Work request
Lines in the listing below that contain the string "COLUMNS" are to be found and copied.

Records for this task

┌──

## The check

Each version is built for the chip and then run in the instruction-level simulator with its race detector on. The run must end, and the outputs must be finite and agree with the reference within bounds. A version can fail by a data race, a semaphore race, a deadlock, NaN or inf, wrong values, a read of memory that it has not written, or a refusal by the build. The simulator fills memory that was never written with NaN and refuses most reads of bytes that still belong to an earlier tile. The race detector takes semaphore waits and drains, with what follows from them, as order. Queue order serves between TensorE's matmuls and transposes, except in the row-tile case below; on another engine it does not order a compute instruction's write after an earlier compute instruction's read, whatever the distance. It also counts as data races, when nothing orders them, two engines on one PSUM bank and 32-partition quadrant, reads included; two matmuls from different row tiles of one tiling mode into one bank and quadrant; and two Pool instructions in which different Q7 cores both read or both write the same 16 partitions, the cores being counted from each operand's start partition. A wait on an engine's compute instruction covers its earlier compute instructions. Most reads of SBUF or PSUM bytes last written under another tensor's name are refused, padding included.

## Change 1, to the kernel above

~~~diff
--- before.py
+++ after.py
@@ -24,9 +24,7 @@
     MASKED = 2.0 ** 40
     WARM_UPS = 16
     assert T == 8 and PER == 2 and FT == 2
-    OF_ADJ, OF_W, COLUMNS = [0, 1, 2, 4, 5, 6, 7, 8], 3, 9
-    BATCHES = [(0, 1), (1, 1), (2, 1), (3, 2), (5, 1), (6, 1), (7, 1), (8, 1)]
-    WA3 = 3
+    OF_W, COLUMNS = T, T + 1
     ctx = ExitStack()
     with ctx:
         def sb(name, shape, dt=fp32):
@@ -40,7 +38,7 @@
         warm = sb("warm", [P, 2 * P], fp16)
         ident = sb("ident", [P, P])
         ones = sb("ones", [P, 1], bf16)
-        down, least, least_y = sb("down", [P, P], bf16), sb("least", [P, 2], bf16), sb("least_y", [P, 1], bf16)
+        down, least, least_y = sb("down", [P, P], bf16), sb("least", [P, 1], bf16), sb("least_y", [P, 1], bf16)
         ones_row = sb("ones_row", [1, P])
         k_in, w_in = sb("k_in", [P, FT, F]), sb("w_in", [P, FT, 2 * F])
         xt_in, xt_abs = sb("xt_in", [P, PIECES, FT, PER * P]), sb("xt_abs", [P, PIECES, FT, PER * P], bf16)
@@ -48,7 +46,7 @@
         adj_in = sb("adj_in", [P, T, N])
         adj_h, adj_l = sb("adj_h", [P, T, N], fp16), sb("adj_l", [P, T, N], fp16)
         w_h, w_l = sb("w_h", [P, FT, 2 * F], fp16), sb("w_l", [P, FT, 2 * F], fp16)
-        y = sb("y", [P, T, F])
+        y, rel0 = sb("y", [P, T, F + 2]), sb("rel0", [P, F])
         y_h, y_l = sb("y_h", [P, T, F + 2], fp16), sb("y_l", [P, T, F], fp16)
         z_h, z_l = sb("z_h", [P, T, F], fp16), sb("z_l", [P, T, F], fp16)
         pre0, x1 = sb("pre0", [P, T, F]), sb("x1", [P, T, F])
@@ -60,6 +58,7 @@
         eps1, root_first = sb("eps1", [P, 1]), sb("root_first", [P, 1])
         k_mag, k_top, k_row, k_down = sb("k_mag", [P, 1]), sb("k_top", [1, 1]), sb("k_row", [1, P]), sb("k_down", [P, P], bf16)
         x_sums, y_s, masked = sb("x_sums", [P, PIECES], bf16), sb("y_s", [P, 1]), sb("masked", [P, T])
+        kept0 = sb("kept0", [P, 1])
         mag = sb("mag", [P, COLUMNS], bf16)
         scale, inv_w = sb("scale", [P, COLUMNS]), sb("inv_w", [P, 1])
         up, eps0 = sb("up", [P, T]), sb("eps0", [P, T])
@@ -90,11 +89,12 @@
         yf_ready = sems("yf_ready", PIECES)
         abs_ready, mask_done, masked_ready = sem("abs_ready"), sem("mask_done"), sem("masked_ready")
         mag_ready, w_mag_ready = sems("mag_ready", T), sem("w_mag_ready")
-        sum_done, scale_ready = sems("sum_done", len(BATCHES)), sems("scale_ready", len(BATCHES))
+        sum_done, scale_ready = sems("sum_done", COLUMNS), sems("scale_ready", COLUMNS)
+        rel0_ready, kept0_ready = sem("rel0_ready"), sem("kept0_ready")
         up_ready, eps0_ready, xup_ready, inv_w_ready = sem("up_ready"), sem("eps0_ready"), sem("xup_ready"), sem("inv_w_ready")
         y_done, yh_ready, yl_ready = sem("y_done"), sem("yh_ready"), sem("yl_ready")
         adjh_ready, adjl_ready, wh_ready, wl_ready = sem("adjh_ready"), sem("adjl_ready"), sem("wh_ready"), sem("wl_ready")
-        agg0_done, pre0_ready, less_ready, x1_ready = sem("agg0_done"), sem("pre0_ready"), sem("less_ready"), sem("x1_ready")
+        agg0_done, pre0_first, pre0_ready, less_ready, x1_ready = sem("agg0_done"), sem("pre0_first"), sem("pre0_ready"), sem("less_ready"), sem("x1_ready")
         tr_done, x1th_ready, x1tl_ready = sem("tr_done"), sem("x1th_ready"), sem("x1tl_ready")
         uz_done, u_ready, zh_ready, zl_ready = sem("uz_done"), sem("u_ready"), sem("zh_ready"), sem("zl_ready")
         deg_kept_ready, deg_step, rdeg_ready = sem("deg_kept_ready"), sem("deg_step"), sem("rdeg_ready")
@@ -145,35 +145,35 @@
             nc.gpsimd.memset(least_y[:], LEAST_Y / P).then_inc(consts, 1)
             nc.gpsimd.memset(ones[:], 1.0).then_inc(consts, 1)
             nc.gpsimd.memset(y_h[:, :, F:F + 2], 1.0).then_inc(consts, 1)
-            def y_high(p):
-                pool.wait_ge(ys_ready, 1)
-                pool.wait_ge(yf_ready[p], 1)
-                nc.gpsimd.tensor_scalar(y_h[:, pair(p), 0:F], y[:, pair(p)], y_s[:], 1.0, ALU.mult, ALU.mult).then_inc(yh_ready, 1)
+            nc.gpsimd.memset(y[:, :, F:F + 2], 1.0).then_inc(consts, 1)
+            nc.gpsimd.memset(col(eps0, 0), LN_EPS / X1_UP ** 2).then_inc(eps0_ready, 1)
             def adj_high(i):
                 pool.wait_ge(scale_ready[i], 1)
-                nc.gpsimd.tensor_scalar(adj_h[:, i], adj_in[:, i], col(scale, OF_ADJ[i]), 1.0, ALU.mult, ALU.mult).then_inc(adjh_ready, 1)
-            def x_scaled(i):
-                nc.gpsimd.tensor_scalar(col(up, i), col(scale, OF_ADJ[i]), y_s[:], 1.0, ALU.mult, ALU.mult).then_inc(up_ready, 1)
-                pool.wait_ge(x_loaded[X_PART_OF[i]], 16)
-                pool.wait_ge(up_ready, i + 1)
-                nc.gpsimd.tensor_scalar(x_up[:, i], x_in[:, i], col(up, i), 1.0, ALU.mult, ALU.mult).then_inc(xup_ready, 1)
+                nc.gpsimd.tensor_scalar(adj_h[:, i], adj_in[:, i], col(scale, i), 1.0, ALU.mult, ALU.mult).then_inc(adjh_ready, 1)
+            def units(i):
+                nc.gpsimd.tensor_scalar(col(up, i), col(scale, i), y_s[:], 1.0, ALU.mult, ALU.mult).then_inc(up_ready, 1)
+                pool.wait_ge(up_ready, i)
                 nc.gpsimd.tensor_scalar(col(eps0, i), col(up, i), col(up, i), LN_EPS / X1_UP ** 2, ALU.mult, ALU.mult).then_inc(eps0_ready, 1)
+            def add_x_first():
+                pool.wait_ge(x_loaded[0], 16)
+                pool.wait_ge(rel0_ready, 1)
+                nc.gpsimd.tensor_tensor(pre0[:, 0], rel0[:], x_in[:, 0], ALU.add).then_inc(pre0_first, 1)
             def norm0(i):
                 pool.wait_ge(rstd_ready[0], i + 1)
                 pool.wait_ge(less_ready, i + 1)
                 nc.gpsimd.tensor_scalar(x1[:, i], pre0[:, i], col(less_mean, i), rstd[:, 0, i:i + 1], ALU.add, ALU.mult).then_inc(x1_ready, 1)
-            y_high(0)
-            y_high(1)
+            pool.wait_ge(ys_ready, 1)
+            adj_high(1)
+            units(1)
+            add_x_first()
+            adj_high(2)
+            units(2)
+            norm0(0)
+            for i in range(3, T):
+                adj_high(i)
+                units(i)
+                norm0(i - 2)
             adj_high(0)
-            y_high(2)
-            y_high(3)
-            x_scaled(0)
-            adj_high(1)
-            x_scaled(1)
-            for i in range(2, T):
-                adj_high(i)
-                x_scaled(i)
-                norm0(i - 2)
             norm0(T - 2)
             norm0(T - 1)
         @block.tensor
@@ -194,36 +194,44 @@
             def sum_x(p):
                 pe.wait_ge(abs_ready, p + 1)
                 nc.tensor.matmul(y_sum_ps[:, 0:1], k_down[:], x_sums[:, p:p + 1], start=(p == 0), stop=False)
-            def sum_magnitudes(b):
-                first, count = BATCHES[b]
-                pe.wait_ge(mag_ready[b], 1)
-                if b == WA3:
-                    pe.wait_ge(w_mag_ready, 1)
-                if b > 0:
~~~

└──

The answer
-    OF_ADJ, OF_W, COLUMNS = [0, 1, 2, 4, 5, 6, 7, 8], 3, 9
+    OF_W, COLUMNS = T, T + 1
         mag = sb("mag", [P, COLUMNS], bf16)
         scale, inv_w = sb("scale", [P, COLUMNS]), sb("inv_w", [P, 1])
+        sum_done, scale_ready = sems("sum_done", COLUMNS), sems("scale_ready", COLUMNS)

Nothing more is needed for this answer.